BETTENDORF, IOWA (June 29, 2022) — Siri Pothula was at school when she got the good news. “I saw the e-mail, and my first instinct was to just stare at it,” the Rivermont Collegiate rising senior recalled. “I was like, ‘This is not real. I did not do that.’”

Disbelief gave way to celebration as Pothula came to terms with what she had, in fact, done: Successfully raise a total of $2,500 for the Quad Cities Community Foundation’s Teens for Tomorrow (T4T) youth philanthropy program. For the first time this past year, the T4T teens learned about fundraising and were trained on how to meet with donors to solicit gifts to grow the program’s annual grantmaking budget of $10,000, which comes from the Herb and Arlene Elliott Endowment. All told, the group recently announced its largest total grant award ever, $15,500 in grants to ten local non-profits.

“We saw an opportunity for the program to encompass all aspects of philanthropy, which of course means embracing the importance of making the case for support and raising those dollars,” said Anne Calder, vice president of development. “Developing relationships with donors and learning how to ask for support is a critical piece of non-profit success.”

Neither Pothula nor Jim and Karen Collins, two of the donors who made gifts after meeting with teens, will soon forget the experience. A member of the Community Foundation’s board from 1995 to 2003, Jim still remembers the conversations that led to the establishment of T4T exactly twenty years ago this fall. For him and his wife, the new fundraising component was the next logical step for the already-impactful program. “It’s one thing to research a nonprofit, assess it, and decide that it has potential for positive impact,” he said. “But are you willing to go out and work for it, to help somebody else share your passion and move them to support it?”
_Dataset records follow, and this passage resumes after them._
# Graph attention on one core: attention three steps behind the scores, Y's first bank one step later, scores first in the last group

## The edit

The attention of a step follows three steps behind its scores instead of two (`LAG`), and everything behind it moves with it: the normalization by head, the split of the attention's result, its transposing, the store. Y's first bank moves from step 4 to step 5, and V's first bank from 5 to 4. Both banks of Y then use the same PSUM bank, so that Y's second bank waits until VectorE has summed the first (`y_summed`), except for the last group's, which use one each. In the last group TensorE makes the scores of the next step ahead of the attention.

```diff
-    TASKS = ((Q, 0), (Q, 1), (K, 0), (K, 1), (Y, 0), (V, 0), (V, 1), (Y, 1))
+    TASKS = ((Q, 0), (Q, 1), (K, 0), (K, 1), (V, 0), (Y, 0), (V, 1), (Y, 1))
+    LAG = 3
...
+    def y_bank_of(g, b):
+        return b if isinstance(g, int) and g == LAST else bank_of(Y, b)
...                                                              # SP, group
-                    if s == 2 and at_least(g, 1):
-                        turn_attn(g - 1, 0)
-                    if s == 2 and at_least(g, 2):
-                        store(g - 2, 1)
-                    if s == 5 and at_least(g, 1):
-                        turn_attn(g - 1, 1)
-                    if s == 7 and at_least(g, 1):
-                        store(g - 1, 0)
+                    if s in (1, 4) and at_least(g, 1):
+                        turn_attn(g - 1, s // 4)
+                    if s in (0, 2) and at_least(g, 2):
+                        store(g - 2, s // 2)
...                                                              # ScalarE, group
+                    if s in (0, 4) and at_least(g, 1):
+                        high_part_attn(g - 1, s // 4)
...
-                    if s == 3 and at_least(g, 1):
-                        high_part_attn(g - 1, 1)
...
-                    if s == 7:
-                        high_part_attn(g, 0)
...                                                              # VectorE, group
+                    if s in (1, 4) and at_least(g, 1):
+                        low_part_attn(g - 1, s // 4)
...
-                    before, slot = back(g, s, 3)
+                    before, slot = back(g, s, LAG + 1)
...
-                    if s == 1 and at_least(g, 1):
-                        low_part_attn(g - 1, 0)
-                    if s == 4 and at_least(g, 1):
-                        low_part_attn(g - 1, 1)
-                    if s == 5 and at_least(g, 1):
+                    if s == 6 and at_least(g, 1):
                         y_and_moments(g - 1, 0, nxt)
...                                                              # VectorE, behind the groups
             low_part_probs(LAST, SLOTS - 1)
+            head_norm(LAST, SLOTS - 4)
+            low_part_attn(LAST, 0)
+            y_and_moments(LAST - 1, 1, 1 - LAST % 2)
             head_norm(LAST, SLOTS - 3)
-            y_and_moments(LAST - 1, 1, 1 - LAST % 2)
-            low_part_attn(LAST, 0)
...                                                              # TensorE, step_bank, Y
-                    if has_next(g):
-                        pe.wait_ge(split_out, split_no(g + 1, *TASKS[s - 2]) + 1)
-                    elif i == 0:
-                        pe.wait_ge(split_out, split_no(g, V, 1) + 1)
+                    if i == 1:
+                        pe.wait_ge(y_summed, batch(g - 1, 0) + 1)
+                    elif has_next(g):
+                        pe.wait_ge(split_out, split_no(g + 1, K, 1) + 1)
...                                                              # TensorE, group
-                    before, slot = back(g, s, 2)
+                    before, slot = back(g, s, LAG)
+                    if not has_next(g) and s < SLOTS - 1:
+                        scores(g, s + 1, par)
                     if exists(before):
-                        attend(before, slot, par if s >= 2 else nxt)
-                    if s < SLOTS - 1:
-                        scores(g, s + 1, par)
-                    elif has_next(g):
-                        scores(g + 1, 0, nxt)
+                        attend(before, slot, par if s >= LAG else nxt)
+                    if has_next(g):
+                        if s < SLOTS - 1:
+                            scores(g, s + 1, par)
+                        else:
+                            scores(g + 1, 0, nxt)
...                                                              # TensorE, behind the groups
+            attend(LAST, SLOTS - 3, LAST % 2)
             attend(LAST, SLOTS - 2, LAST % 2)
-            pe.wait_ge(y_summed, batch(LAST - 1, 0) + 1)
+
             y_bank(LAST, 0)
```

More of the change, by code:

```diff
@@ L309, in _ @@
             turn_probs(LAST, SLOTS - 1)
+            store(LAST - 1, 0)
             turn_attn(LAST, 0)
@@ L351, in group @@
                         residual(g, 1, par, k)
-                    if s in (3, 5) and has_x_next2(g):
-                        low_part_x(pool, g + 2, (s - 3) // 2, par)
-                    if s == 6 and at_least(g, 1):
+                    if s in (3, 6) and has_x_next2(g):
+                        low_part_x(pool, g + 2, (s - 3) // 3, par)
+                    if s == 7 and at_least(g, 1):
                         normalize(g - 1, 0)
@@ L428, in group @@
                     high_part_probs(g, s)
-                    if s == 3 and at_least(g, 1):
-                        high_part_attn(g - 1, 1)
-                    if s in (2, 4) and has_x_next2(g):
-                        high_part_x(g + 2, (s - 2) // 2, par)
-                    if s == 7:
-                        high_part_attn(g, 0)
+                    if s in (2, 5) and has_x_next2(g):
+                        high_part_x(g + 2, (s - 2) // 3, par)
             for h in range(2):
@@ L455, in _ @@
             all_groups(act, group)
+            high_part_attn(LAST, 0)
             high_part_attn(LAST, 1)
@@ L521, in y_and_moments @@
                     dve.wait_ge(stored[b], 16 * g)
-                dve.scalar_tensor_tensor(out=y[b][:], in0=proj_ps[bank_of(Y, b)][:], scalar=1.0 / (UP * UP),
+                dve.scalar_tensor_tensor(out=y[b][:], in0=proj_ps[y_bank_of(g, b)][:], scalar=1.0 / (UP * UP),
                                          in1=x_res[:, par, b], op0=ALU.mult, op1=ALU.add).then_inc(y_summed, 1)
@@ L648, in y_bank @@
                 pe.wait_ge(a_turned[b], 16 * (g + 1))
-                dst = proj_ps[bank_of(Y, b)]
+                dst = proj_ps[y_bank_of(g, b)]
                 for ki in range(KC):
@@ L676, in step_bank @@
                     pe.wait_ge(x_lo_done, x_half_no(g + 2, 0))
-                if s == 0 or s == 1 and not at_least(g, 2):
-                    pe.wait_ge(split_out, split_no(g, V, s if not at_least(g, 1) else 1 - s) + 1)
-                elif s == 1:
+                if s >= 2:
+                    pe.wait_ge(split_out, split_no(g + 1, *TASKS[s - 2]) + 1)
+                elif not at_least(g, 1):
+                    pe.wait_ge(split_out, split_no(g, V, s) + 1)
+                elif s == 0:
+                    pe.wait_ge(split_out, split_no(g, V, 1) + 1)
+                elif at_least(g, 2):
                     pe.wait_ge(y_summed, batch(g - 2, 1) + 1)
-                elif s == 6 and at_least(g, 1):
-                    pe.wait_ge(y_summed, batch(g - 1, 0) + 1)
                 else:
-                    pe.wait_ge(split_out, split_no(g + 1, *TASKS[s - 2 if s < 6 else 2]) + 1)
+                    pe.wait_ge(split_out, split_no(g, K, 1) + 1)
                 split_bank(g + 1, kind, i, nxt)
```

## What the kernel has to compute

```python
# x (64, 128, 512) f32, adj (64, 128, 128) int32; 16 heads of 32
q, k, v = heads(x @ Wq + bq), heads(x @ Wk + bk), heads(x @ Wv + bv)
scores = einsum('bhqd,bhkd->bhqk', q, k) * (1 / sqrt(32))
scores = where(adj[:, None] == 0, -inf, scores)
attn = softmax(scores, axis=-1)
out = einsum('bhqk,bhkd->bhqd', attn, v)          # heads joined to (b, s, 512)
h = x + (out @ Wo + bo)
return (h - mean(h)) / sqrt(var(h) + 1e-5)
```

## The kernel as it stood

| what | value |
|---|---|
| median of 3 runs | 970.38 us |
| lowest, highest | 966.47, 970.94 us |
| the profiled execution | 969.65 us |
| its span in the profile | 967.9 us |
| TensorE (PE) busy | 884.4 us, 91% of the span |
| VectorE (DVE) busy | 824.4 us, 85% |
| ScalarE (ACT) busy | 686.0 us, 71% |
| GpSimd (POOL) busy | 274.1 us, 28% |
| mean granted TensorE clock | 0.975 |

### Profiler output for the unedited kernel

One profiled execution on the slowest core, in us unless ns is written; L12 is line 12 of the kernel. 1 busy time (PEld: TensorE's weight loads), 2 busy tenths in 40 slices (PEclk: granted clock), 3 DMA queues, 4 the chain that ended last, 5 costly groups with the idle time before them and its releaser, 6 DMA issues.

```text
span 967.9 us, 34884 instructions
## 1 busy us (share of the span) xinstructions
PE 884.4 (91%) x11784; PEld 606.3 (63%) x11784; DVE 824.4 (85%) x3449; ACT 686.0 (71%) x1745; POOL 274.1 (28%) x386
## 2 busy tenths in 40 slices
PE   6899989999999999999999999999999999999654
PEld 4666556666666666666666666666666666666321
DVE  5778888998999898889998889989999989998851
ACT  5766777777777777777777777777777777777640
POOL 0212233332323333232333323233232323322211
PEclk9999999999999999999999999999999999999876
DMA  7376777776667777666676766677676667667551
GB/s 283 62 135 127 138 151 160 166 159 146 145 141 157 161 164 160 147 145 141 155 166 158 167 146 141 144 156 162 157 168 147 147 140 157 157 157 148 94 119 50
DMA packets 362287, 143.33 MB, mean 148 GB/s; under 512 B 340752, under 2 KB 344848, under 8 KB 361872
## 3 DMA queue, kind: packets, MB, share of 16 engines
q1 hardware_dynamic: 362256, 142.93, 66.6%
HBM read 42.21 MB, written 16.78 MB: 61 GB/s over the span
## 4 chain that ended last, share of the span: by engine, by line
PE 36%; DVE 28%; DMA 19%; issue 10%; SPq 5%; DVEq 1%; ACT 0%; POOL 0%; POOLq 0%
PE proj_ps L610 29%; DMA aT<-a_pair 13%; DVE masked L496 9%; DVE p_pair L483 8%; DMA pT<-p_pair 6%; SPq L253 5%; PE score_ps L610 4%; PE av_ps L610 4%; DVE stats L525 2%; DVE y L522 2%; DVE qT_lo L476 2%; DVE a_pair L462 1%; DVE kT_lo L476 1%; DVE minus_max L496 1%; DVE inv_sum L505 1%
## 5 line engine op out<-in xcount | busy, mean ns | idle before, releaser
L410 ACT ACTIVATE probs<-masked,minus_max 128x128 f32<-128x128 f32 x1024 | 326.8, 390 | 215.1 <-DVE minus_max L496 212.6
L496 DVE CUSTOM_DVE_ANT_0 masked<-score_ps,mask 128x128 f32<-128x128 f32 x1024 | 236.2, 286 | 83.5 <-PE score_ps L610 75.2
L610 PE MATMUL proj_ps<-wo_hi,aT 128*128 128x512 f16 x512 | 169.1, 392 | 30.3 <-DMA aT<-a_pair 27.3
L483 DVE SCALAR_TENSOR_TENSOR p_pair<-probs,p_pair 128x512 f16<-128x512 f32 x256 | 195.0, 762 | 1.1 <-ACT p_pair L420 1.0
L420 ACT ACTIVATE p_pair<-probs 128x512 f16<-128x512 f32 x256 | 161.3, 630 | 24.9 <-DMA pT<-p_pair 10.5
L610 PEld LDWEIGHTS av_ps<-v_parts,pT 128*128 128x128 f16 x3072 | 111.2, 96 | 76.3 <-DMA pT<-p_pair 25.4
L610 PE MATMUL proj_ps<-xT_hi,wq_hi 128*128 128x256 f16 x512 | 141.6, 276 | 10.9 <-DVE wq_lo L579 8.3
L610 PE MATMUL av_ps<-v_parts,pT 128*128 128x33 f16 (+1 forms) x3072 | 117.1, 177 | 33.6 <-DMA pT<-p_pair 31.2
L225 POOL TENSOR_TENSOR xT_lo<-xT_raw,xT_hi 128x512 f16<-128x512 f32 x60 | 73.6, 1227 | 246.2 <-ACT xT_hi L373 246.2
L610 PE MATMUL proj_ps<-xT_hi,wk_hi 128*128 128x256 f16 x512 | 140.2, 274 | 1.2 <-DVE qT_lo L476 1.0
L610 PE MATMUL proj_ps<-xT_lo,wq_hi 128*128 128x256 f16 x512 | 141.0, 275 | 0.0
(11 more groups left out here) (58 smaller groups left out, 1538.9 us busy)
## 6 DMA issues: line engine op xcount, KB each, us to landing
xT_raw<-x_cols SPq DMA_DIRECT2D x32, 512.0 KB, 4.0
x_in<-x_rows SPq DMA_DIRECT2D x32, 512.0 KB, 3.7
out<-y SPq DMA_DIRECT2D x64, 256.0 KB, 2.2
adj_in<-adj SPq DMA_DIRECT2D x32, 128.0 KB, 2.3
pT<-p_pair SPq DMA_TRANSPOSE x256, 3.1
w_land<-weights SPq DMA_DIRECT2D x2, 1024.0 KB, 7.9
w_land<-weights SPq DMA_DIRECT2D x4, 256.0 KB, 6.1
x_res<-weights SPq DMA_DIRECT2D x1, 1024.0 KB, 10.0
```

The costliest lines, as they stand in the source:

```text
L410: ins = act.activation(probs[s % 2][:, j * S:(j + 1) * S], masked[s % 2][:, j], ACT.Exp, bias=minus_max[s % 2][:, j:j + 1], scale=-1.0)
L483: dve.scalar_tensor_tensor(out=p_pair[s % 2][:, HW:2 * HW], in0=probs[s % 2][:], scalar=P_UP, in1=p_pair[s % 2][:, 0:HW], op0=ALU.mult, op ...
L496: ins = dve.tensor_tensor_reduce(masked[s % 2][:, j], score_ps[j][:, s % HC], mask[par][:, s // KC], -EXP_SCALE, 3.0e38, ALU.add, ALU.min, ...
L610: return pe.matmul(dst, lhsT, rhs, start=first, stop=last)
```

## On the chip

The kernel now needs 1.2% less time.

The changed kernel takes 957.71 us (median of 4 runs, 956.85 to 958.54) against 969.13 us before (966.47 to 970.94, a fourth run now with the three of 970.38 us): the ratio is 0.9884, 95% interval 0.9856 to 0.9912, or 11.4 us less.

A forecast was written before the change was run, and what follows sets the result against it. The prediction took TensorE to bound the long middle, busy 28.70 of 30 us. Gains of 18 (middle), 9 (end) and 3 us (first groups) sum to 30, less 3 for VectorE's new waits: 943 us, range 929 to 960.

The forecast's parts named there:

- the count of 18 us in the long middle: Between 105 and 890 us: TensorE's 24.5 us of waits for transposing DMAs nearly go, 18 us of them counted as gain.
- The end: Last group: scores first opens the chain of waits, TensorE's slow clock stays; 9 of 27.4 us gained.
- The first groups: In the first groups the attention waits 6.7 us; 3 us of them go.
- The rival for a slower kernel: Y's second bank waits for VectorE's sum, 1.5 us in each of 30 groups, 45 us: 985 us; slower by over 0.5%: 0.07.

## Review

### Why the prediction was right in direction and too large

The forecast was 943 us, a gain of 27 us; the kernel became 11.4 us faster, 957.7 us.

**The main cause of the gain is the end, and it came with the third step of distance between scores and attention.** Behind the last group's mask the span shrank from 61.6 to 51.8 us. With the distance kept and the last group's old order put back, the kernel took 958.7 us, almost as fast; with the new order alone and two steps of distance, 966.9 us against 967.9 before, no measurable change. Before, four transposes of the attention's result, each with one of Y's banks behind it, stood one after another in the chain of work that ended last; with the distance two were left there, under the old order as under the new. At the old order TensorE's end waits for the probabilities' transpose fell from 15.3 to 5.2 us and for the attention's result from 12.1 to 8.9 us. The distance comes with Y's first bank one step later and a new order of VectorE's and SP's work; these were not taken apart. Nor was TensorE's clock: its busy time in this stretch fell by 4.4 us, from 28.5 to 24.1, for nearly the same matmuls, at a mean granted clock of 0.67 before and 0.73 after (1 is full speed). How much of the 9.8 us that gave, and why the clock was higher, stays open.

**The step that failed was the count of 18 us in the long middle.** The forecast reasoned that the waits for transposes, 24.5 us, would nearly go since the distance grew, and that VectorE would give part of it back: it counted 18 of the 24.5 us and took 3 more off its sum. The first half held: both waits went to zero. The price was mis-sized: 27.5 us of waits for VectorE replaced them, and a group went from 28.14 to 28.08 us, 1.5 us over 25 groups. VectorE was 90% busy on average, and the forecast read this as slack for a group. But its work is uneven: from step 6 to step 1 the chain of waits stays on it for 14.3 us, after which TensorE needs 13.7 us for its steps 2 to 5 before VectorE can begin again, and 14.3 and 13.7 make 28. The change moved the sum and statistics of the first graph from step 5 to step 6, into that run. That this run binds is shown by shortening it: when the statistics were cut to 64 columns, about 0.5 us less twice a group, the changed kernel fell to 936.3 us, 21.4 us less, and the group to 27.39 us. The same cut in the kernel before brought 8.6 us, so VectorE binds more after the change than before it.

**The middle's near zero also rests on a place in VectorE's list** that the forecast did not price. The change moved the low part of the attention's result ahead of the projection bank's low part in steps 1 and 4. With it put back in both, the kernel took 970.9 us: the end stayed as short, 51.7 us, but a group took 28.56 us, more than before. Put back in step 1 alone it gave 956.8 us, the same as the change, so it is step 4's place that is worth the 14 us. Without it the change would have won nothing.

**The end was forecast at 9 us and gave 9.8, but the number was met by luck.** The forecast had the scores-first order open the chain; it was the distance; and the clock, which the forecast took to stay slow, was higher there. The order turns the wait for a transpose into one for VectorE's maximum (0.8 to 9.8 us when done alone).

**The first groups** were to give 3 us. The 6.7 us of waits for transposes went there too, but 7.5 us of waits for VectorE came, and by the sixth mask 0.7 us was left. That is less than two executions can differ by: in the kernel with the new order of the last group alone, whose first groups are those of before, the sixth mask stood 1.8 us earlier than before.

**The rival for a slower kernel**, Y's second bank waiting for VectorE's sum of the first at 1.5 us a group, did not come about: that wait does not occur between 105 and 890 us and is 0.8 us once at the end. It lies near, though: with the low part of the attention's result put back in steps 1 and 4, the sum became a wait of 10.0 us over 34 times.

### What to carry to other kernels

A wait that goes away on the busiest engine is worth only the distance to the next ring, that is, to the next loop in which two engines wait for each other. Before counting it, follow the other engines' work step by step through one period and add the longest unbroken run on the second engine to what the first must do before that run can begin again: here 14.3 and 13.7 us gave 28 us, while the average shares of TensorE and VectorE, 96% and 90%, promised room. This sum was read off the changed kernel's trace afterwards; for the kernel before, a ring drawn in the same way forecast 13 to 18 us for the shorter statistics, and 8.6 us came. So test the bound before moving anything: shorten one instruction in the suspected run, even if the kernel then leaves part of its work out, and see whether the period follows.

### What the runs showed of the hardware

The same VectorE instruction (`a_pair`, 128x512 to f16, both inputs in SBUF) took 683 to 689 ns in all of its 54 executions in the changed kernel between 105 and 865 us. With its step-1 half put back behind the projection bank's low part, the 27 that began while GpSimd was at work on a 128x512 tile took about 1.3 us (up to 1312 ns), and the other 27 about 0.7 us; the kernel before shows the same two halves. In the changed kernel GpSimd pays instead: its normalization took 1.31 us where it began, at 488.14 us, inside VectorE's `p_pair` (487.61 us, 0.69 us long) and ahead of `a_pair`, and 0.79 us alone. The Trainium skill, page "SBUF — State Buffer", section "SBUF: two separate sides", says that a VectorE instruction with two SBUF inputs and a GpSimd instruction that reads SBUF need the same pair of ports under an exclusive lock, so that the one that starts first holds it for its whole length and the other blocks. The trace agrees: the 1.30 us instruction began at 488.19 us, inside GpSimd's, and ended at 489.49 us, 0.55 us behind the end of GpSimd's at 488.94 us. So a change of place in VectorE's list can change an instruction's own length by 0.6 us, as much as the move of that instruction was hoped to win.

The day of her meeting with the Collinses, Pothula was filled with anxiety. After being coached by Calder, she knew her case for support inside and had learned all about the couple, lifelong Quad Citizens with deep ties to community philanthropy — they have generously gifted scholarships at St Ambrose University, and Jim retired in 2008 as president of the John Deere Foundation. “But I’m that person, if I want something from you, I’ll start by profusely apologizing,” Pothula said. “Sometimes I ramble and talk too fast when I’m nervous. I honestly felt like I was doing a bad job. But they were so generous. I must have done something right!”

Calder was proud of all of the students who participated in the fundraising-solicitation process. “They wowed both me and our donors,” she said. “It was a win-win-win and a real joy to witness.”

“I have a whole new appreciation for what the Community Foundation does and what non-profits have to do to gain the resources they need,” said Pothula. “It took me a lot of work to get that $2,500, and it’s hard to think about what it takes to get to $10,000 or more. Especially with smaller non-profits, I now have extraordinary appreciation for their commitment to what they do.”

Whether the teens go on to serve on non-profits boards, give their time as volunteers, or work as non-profit professionals, fundraising is a crucial skill for furthering an organization’s mission. “Professional fundraising is an incredibly rewarding and viable career!” said Calder. “There will always be non-profits that need philanthropic funding, and trained and talented fundraisers are the ones connecting donors with causes that matter to them. It’s a great career choice, so I hope we’re helping build that pipeline of professionals, too.”

Pothula, who is interested in becoming a pediatrician, sees even wider applications for the things she learned. “Adding to my skills, I can talk confidently to adults and negotiate using kindness. And this also just helped me open up because I had a positive experience trying something new. That’s something I’ll carry throughout my life.”

And if she had the chance to do it over? “Just try your best, talk slowly, and be yourself,” said Siri. “That’s what I would tell myself.”

The Quad Cities Community Foundation champions generosity. It is the place where generous people in the bi-state region make both lifetime and estate gifts of all sizes to support the long-term needs and opportunities of their community, and the specific organizations and causes most meaningful to them.